= Office of the Federal Coordinator, Alaska Natural Gas Transportation Projects =

The Office of the Federal Coordinator, Alaska Natural Gas Transportation Projects is an independent agency of the U.S. government. Congress created the Office in the Alaska Natural Gas Pipeline Act of 2004.

The intent of that law is to help ease forward a multibillion-dollar Alaska natural gas pipeline project that would deliver North Slope gas to consumers in the 48 contiguous states.

Congress directed the Office of the Federal Coordinator to expedite and coordinate federal permitting for construction of a pipeline. The Office coordinates with over 20 federal agencies, the Canadian federal government, the State of Alaska, tribal governments and other stakeholders.

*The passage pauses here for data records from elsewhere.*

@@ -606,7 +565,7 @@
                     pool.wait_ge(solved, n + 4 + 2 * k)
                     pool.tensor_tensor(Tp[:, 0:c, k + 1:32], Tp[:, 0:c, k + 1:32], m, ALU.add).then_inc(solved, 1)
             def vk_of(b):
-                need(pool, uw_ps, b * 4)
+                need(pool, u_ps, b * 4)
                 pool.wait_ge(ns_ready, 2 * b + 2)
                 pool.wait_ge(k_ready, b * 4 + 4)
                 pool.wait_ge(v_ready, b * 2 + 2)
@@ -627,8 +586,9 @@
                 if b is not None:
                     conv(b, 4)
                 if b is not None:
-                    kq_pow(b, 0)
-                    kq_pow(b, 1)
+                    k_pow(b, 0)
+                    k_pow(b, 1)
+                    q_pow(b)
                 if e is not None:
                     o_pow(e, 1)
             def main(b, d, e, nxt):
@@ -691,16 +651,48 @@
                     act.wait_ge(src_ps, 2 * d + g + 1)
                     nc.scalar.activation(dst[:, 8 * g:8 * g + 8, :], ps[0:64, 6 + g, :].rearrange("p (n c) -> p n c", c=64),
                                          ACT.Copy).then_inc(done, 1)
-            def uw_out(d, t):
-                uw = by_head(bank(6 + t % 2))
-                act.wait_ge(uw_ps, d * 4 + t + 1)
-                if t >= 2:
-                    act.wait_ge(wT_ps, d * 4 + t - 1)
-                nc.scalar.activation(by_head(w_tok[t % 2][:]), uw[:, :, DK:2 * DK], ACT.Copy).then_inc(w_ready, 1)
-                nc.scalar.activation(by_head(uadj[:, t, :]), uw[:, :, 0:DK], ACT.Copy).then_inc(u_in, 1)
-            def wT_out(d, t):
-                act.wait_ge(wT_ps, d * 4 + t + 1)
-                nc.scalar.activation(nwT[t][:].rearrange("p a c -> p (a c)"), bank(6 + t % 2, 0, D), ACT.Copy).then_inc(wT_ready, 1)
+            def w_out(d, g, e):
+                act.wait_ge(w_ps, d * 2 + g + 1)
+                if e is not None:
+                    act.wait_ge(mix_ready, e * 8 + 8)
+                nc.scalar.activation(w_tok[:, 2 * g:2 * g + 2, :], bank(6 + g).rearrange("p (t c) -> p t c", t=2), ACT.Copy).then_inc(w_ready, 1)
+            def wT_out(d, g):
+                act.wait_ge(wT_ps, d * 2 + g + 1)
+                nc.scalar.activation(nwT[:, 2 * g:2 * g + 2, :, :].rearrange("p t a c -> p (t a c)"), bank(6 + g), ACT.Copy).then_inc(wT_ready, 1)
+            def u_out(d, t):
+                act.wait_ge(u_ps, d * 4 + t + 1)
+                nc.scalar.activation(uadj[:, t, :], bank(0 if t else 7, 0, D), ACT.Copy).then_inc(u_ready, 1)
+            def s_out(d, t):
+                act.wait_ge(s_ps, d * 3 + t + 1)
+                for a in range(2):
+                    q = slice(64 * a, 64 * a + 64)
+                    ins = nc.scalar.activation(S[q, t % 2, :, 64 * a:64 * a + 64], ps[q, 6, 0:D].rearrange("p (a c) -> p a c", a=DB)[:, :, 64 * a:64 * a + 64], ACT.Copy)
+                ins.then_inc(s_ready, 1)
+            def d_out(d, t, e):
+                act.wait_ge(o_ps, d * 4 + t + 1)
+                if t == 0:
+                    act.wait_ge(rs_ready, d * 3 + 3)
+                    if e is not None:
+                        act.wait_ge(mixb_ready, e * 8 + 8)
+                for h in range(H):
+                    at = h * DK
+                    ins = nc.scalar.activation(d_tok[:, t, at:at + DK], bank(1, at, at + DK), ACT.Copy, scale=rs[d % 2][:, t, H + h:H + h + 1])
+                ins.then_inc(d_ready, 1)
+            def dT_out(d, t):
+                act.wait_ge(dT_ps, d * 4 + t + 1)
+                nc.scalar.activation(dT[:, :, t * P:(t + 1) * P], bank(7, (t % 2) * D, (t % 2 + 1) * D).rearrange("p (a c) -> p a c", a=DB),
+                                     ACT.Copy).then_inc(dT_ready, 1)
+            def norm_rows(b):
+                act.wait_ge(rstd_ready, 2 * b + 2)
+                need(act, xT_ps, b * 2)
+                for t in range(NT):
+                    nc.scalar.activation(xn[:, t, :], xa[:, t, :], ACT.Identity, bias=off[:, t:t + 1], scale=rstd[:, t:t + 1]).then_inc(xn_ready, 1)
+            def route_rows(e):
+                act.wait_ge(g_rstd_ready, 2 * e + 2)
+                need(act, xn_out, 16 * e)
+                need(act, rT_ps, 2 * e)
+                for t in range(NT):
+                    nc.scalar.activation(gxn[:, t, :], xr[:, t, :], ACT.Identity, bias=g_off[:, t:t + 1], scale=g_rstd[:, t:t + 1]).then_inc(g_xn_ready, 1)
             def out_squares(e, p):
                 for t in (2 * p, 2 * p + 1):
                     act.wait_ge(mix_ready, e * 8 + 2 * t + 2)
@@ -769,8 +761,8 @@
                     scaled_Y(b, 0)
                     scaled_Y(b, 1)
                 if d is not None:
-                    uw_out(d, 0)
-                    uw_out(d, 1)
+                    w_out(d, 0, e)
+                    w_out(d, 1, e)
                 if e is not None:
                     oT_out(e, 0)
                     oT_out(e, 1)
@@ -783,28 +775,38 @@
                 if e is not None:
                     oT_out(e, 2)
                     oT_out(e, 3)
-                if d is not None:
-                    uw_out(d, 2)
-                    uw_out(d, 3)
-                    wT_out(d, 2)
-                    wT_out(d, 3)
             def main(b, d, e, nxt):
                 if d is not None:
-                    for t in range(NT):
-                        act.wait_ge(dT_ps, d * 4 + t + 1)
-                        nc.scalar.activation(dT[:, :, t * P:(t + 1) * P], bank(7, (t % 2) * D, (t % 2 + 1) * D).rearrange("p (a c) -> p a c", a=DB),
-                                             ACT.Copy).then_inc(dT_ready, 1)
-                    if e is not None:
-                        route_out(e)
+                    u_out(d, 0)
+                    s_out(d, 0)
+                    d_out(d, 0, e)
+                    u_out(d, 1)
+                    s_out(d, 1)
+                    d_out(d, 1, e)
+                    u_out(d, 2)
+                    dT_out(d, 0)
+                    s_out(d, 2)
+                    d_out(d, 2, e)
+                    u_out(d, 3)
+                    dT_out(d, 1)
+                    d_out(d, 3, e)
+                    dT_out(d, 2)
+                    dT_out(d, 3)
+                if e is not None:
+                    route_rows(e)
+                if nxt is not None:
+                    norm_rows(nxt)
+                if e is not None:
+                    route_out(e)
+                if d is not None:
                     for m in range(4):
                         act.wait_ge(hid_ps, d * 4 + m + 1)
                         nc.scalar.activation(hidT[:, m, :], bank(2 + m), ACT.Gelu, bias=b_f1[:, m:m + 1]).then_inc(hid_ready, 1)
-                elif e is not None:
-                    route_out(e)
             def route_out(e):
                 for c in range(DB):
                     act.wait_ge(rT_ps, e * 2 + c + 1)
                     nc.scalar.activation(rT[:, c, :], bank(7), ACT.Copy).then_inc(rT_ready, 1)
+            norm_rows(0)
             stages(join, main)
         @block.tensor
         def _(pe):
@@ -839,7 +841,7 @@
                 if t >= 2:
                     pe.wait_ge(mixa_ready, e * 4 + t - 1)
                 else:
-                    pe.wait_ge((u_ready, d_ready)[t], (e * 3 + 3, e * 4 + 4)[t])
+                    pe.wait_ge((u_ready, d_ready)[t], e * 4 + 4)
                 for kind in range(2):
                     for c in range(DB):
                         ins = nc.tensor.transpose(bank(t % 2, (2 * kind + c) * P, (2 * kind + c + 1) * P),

With some exceptions, the law empowers the Office to prohibit a federal agency from including “in any certificate, right-of-way, permit, lease, or other authorization issued to an Alaska natural gas transportation project any term or condition that may be permitted, but is not required, by any applicable law,” if the term or condition would prevent or significantly impair construction, operation or expansion of the natural gas pipeline project.

The Federal Coordinator (director of the agency) is nominated with advice and consent of the Senate by the President of the United States. Drue Pearce was the first federal coordinator; she was nominated by George W. Bush and served from December 12, 2006 through January 3, 2010. Larry Persily was the coordinator during the presidency of Barack Obama, who nominated him on December 9, 2009, and was confirmed by the United States Senate on March 10, 2010.